◆ **Task statement**: After locating "7. Do Scalar" in the listing below, copy that line and each one after it exactly, ending with the line that has "has value −4".

** Records supplied follows **

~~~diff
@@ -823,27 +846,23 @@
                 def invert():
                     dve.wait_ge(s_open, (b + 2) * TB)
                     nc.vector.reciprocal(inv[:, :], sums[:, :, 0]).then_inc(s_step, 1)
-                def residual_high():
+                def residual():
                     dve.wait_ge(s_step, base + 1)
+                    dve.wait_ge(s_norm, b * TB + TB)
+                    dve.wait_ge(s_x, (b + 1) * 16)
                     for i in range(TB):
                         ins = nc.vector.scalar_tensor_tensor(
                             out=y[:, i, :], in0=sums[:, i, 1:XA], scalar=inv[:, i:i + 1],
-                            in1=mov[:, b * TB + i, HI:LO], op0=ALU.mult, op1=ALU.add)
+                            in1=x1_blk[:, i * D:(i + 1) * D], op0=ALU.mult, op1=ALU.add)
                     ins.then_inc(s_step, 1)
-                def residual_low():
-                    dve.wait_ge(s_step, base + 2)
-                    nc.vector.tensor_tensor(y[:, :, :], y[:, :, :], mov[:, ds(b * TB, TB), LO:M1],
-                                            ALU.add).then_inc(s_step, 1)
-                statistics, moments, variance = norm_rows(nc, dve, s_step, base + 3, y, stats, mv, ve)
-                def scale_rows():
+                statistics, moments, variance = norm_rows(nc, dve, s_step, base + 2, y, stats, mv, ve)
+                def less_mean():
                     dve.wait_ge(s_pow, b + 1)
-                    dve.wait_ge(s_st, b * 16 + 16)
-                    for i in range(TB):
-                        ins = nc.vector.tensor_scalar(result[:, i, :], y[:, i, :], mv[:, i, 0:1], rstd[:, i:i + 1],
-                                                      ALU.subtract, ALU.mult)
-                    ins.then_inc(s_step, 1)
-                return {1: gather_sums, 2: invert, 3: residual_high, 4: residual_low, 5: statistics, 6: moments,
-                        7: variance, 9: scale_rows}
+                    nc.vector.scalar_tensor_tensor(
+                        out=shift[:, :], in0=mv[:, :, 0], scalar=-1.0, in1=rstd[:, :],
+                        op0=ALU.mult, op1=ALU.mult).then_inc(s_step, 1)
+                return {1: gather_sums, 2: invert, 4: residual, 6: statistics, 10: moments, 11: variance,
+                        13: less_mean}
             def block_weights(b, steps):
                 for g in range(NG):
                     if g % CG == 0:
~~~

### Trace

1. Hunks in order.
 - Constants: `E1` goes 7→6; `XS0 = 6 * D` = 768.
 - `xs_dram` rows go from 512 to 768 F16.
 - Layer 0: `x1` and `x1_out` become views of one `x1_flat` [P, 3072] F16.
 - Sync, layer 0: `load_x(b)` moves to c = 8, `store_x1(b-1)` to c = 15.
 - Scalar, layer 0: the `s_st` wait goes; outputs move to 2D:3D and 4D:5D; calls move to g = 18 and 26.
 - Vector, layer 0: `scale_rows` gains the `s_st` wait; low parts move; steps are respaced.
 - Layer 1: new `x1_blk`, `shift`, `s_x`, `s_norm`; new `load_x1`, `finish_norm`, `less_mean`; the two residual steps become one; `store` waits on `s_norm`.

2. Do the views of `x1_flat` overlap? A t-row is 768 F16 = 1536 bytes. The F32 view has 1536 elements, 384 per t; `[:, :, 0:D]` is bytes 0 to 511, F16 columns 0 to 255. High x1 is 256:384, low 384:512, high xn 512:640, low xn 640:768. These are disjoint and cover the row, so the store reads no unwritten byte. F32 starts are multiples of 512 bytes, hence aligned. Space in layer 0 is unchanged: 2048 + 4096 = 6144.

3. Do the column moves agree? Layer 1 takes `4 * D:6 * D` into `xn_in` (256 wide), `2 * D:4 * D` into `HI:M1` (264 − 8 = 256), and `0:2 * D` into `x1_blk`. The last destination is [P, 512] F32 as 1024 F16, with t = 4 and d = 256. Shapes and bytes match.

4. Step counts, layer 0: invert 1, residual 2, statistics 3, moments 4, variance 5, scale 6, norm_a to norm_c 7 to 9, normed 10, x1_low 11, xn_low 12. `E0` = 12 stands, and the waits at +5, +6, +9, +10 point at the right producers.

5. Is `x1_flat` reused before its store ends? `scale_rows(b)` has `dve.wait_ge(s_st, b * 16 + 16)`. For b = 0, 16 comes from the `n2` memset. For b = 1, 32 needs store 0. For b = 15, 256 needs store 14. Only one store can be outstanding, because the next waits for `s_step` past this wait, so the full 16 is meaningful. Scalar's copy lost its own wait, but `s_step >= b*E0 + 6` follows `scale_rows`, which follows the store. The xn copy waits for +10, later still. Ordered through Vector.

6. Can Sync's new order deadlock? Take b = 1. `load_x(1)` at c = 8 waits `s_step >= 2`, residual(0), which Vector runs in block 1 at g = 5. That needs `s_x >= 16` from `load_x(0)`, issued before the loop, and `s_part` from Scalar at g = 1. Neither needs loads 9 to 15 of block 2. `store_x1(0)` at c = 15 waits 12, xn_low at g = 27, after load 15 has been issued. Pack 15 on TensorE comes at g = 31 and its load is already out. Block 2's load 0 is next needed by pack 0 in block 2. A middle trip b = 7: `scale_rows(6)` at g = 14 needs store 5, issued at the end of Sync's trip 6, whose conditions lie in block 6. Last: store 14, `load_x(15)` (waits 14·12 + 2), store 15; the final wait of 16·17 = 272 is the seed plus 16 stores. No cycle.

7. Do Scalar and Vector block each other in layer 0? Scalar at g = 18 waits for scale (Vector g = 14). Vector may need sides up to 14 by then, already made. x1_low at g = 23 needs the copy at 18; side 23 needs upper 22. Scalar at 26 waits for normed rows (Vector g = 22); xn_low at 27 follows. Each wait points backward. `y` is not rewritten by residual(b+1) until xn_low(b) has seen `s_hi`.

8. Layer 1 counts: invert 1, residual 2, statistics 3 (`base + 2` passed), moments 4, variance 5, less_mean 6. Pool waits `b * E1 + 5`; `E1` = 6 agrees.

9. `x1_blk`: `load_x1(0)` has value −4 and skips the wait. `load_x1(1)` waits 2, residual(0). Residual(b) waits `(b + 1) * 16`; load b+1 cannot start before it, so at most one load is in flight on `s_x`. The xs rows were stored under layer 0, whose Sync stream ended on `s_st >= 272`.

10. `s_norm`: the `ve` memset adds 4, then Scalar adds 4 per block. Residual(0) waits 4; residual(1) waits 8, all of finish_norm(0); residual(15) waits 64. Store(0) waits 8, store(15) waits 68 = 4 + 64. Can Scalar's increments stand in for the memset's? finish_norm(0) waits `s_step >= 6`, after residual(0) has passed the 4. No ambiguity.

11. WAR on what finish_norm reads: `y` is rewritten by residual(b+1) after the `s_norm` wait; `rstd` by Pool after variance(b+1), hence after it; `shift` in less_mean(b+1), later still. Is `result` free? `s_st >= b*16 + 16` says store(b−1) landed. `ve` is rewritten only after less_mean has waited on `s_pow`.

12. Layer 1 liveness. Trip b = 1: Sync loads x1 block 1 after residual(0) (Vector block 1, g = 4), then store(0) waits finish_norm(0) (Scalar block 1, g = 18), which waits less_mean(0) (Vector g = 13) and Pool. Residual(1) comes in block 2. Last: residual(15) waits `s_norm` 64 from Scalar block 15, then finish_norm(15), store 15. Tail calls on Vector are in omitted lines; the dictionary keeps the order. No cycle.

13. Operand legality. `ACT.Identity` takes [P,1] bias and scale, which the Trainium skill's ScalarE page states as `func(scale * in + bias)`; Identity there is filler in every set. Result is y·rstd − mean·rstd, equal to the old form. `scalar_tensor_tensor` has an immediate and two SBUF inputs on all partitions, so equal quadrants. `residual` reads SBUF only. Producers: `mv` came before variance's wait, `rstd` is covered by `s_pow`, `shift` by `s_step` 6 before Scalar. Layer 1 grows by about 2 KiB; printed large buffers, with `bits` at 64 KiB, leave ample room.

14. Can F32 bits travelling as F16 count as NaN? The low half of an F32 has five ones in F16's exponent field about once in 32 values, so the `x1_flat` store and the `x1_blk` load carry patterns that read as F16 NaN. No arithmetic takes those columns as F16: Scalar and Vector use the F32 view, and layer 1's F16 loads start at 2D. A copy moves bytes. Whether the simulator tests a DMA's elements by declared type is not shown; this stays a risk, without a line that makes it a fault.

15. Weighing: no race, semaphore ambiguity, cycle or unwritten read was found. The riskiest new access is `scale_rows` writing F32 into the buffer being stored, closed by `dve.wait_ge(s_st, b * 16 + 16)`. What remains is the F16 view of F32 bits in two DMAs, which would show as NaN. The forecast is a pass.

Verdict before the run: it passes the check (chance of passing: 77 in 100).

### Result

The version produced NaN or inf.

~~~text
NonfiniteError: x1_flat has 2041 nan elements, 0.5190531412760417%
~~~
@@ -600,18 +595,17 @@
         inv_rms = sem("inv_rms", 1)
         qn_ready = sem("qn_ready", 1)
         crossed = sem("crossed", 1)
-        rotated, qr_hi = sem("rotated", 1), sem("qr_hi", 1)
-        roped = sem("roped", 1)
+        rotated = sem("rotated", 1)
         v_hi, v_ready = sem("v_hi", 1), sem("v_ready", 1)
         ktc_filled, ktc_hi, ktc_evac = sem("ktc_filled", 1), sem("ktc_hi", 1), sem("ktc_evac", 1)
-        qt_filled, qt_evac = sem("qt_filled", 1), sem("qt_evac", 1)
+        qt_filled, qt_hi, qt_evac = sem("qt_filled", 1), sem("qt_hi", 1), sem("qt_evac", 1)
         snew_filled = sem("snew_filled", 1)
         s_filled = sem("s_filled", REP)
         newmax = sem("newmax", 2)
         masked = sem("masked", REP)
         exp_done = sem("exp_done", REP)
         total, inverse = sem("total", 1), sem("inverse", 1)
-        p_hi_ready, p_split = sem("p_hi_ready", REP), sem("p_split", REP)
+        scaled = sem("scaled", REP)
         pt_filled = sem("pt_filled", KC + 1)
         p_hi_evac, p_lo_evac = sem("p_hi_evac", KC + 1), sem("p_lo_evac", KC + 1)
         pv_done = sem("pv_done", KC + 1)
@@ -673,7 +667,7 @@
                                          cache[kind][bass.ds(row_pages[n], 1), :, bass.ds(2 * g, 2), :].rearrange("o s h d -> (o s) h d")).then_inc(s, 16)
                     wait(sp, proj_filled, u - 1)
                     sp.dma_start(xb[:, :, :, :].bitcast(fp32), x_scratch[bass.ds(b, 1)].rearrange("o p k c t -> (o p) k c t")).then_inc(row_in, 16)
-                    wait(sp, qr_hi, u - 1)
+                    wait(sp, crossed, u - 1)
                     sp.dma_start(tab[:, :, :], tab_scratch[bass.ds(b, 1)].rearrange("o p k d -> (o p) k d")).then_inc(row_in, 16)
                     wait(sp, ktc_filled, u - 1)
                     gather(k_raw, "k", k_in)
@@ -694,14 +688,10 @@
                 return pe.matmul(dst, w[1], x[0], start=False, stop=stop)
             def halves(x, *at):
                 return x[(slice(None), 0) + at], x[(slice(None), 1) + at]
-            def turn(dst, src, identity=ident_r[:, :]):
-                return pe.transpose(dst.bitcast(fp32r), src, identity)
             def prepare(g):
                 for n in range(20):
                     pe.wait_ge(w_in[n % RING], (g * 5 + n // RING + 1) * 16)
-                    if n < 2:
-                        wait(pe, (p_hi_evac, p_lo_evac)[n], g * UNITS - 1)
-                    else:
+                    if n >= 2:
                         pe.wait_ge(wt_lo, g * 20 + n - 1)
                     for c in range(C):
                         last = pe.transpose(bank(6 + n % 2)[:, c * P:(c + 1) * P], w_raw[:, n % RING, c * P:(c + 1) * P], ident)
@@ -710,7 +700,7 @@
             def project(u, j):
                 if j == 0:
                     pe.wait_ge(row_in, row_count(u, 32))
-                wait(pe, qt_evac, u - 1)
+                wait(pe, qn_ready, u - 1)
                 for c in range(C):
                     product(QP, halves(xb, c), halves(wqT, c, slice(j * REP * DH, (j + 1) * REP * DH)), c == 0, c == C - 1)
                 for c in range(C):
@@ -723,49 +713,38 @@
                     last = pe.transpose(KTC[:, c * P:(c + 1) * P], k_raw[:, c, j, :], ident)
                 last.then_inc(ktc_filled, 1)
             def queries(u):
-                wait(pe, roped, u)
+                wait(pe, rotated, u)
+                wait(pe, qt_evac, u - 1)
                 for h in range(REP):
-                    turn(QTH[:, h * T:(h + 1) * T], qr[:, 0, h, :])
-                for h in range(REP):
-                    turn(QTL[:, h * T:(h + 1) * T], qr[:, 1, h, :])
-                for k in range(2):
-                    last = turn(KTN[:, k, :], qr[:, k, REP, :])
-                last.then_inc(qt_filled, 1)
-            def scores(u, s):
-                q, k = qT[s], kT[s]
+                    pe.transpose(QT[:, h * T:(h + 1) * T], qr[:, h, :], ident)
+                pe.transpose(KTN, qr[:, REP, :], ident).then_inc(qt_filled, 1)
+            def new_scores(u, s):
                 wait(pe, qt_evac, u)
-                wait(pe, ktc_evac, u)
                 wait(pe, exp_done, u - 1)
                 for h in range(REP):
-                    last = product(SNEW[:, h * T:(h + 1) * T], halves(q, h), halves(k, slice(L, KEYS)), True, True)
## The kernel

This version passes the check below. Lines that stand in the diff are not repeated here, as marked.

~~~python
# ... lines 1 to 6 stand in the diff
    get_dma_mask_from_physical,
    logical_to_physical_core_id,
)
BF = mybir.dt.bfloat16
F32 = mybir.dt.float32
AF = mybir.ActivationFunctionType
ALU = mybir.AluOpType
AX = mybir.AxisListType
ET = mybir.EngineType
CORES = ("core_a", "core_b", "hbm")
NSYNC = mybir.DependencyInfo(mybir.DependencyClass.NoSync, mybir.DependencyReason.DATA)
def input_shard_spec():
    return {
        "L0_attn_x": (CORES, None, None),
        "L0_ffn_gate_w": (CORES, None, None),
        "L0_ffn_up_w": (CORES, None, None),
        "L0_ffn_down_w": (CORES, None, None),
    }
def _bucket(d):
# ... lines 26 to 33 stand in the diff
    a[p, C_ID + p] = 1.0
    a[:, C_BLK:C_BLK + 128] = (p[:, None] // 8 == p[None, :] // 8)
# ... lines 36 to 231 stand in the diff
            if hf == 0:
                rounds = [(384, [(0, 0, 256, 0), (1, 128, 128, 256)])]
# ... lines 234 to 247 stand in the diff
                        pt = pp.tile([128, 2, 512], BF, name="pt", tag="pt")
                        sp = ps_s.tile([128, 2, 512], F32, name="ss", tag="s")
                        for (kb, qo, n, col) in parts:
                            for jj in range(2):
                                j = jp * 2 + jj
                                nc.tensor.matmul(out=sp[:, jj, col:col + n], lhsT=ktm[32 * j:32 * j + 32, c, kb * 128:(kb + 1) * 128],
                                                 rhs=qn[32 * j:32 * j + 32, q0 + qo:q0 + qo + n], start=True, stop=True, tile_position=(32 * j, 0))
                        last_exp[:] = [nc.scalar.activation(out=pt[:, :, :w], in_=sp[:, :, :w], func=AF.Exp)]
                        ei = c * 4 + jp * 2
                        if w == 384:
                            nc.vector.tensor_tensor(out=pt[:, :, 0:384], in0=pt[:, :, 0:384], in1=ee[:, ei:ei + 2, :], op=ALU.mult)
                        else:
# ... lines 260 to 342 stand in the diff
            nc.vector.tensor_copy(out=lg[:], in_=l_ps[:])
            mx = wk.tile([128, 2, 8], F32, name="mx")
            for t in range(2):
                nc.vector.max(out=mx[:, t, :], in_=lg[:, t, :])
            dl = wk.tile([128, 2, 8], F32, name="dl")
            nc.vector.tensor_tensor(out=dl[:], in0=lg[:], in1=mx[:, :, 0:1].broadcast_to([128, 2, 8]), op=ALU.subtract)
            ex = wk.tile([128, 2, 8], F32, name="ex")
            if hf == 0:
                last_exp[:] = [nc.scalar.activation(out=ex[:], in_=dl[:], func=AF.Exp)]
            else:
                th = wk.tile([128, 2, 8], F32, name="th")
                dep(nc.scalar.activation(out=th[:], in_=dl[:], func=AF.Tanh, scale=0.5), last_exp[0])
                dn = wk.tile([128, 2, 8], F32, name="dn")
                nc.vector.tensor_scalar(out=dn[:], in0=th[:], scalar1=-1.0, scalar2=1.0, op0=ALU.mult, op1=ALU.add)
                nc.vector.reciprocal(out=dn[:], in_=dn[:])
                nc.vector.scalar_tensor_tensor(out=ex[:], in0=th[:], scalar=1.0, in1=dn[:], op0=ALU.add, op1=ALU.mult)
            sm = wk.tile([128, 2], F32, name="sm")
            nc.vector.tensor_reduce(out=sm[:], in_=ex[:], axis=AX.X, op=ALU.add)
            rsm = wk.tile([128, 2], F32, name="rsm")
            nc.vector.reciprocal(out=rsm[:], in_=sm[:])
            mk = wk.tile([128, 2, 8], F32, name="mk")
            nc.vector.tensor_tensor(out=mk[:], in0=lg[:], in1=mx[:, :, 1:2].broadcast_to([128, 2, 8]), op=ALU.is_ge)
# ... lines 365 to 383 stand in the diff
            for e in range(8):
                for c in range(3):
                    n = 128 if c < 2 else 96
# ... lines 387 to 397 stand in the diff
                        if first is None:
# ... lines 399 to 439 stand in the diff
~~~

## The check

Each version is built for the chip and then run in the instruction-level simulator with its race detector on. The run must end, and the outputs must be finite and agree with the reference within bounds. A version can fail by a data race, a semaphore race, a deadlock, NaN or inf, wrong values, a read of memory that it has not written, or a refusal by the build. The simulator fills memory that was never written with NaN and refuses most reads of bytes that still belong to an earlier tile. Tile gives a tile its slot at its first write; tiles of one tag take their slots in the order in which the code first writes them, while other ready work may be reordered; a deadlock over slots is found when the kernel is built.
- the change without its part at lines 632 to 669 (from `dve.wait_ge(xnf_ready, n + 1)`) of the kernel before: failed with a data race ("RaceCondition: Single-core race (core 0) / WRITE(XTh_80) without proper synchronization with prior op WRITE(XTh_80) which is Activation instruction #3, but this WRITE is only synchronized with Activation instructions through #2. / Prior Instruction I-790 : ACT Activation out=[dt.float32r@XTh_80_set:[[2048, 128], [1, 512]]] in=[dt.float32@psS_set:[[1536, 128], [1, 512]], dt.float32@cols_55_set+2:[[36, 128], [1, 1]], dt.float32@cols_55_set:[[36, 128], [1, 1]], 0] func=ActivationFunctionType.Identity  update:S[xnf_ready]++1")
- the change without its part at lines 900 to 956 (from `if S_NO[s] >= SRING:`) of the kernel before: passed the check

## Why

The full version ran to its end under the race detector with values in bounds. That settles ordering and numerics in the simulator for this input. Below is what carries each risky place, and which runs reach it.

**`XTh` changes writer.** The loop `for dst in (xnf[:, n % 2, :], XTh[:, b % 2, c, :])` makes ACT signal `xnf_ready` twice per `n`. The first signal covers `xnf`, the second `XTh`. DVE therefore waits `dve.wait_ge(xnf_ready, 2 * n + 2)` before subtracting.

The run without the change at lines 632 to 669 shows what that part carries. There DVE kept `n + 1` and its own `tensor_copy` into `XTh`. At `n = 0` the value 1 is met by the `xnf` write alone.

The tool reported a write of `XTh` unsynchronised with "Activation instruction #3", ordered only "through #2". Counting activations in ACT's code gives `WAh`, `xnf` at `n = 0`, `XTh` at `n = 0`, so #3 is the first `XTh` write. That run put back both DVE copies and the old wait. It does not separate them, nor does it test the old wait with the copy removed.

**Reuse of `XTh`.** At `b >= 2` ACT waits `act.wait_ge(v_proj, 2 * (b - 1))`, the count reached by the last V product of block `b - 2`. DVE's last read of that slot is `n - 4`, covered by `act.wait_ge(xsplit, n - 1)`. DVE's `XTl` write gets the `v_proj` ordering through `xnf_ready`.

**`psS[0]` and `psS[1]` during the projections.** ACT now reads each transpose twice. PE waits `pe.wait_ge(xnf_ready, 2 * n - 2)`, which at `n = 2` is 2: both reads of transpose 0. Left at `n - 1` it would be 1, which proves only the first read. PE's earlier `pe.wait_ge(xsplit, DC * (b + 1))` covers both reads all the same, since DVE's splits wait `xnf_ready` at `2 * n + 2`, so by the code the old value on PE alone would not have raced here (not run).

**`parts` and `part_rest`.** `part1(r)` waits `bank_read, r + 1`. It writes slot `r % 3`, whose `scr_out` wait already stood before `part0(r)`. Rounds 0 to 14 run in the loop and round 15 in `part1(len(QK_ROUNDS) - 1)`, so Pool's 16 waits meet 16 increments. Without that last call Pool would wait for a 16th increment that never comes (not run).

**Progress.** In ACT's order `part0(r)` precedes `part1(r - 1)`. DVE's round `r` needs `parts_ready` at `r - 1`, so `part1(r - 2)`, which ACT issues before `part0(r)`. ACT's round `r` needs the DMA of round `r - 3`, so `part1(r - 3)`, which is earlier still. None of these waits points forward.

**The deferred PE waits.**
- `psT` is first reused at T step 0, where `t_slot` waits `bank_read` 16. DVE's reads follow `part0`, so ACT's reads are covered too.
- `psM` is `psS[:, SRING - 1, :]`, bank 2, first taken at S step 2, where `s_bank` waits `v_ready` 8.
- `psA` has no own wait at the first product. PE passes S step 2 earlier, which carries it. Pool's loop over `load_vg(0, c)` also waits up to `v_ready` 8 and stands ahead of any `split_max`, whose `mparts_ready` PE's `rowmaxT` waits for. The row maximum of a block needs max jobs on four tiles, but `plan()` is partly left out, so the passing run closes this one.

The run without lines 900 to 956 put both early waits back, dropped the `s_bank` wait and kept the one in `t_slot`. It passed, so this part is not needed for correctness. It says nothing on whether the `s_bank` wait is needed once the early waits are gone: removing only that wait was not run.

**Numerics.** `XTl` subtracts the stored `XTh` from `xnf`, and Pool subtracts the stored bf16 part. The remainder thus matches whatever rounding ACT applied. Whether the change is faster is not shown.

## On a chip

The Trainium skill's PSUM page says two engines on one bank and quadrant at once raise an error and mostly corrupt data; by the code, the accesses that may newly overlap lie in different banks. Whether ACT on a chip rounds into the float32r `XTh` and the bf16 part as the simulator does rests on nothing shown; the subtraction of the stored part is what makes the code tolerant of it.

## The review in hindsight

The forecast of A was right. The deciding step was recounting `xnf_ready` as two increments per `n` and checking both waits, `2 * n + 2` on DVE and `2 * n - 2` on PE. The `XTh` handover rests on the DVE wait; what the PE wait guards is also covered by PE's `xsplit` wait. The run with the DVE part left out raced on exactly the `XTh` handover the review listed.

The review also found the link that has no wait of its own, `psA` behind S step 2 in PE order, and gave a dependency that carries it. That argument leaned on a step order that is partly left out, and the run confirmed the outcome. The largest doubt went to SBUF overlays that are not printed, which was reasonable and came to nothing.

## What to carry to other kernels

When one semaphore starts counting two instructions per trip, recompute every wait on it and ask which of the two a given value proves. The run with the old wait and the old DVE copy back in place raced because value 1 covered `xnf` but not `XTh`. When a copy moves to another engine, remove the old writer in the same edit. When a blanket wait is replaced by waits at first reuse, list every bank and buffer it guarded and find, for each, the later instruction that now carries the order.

** End of Records supplied **

◆ **Solution to the problem**:
7. Do Scalar and Vector block each other in layer 0? Scalar at g = 18 waits for scale (Vector g = 14). Vector may need sides up to 14 by then, already made. x1_low at g = 23 needs the copy at 18; side 23 needs upper 22. Scalar at 26 waits for normed rows (Vector g = 22); xn_low at 27 follows. Each wait points backward. `y` is not rewritten by residual(b+1) until xn_low(b) has seen `s_hi`.

8. Layer 1 counts: invert 1, residual 2, statistics 3 (`base + 2` passed), moments 4, variance 5, less_mean 6. Pool waits `b * E1 + 5`; `E1` = 6 agrees.

9. `x1_blk`: `load_x1(0)` has value −4 and skips the wait. `load_x1(1)` waits 2, residual(0). Residual(b) waits `(b + 1) * 16`; load b+1 cannot start before it, so at most one load is in flight on `s_x`. The xs rows were stored under layer 0, whose Sync stream ended on `s_st >= 272`.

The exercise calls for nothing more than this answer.